1. The trap, in plain English
You run a company in a competitive industry, say customer support or software development. An AI tool arrives that can do much of what your human employees do. The AI costs about $18,000 per role per year; a human costs $60,000, all-in. Every role you automate saves about $42,000.
You'd have to be sentimental or bad at math to leave that on the table. So you automate. Your competitors do too.
The workers you let go don't stop needing things; they stop buying things. Some of their spending went to your products, some to your competitors'. The income they would have circulated is mostly gone. Only a fraction returns via new jobs or unemployment insurance. Your cost-saving move just shrank the market you sell into.

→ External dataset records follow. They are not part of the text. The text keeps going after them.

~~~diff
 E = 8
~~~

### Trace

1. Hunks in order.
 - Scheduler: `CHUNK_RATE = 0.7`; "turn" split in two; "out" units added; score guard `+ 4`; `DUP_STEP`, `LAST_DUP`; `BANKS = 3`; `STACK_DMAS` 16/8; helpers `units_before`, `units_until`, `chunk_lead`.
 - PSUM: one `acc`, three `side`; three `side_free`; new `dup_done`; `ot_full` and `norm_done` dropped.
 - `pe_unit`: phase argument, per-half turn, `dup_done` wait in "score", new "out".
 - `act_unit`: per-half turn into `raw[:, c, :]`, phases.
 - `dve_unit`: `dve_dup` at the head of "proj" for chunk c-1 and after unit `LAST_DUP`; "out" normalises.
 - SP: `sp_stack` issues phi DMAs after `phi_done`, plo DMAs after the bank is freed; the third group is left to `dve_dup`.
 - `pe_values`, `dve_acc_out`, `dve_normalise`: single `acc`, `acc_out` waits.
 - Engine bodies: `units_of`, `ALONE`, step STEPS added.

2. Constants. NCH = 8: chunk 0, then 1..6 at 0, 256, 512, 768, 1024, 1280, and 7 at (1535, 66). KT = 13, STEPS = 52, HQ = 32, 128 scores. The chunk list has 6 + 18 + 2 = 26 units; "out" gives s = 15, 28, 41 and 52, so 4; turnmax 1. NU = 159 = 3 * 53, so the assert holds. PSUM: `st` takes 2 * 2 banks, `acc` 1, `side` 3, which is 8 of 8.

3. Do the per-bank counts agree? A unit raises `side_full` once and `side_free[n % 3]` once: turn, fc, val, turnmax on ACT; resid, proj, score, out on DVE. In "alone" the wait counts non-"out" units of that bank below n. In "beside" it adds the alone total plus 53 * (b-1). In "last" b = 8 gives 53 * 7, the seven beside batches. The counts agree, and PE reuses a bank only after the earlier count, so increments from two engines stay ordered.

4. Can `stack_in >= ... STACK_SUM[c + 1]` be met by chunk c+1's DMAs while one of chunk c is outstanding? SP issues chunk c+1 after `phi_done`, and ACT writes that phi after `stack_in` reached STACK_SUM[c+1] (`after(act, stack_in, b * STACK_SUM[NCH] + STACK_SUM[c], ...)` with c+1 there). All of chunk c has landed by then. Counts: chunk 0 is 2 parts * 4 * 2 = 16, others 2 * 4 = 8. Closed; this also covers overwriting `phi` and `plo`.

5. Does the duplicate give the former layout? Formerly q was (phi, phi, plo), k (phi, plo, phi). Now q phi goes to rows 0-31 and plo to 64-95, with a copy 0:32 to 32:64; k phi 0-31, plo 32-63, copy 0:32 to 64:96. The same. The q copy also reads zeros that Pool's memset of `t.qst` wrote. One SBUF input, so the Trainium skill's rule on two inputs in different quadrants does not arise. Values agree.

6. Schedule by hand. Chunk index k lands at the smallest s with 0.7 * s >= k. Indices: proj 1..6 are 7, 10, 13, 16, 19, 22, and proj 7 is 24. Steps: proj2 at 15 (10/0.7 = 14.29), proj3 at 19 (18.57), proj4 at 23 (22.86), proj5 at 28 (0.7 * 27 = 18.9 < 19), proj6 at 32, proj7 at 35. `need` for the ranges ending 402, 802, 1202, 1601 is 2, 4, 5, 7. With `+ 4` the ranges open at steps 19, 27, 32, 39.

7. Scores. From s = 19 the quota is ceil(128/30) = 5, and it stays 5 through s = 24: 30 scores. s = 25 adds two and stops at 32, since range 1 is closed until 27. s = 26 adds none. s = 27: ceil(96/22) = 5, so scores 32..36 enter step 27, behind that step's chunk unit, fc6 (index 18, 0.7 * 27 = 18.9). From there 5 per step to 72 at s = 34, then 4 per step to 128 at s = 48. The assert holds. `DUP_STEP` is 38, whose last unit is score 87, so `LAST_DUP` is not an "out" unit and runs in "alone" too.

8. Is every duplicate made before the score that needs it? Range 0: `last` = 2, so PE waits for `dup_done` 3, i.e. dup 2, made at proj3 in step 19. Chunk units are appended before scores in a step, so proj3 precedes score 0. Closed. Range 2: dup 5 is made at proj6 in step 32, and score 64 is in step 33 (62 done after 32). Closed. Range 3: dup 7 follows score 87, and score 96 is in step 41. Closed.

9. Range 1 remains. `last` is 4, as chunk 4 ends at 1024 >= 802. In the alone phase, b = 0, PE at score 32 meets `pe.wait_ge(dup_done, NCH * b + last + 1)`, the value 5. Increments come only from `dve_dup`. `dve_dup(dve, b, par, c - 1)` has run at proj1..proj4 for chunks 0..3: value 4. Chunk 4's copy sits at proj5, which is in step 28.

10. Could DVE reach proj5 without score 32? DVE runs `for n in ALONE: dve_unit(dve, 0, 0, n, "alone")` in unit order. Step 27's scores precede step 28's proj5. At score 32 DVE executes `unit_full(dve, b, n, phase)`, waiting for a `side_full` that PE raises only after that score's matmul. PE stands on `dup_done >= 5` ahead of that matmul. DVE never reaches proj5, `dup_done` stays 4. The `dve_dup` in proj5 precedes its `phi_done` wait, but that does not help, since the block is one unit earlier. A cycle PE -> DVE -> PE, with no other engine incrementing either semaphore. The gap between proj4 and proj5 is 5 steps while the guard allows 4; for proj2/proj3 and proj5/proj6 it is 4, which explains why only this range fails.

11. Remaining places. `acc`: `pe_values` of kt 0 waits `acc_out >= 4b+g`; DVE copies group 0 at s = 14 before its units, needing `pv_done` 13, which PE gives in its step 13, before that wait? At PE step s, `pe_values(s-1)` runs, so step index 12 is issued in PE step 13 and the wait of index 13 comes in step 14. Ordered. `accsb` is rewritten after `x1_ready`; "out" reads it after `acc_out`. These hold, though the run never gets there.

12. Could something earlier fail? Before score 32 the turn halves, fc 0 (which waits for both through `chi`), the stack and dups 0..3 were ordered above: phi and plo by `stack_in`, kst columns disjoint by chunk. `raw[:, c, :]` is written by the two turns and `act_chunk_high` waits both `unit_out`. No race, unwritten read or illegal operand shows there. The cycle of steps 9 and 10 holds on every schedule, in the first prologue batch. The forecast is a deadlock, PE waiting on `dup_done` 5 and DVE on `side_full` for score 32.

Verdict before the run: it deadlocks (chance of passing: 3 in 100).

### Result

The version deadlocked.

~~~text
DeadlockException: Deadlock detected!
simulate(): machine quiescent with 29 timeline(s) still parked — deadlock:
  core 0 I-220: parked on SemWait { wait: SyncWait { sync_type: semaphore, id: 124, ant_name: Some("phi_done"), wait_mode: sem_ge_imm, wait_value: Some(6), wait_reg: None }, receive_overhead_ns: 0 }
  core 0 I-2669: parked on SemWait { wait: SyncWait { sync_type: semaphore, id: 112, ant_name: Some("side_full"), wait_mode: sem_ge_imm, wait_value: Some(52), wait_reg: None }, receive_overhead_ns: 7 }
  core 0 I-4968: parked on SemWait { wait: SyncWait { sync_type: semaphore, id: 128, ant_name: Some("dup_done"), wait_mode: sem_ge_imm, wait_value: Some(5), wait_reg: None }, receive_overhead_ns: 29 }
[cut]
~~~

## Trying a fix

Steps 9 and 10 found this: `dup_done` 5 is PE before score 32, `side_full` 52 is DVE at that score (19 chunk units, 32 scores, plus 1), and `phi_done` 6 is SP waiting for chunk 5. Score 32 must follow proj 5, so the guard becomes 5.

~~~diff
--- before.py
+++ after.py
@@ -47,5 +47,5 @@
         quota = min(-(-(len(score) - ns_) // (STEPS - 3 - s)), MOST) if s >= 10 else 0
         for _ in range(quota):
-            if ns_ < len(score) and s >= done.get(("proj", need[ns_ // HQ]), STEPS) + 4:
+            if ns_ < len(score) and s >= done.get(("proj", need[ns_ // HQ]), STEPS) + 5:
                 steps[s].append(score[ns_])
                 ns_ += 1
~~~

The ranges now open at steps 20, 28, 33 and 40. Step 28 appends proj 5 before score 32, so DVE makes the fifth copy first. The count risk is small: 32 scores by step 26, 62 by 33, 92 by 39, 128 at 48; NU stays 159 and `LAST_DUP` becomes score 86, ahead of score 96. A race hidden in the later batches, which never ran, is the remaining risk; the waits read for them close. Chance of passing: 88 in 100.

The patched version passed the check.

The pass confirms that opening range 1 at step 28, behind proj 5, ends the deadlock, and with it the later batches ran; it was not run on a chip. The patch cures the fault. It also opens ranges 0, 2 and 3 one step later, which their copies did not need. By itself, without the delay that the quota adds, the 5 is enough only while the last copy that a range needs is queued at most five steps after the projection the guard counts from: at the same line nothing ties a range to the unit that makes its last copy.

But you're not alone. You share customers with N competitors. When you automate one role and destroy some demand, only 1/N of that damage lands on you. The rest spills onto your rivals. From any one firm's point of view, the cost savings look full-sized and the demand cost looks tiny. The same is true for every firm in the market.
Every firm reaches the same conclusion and automates. Collectively, demand falls further than any single firm would have chosen. Profits fall, worker incomes fall, and a chunk of value evaporates outright.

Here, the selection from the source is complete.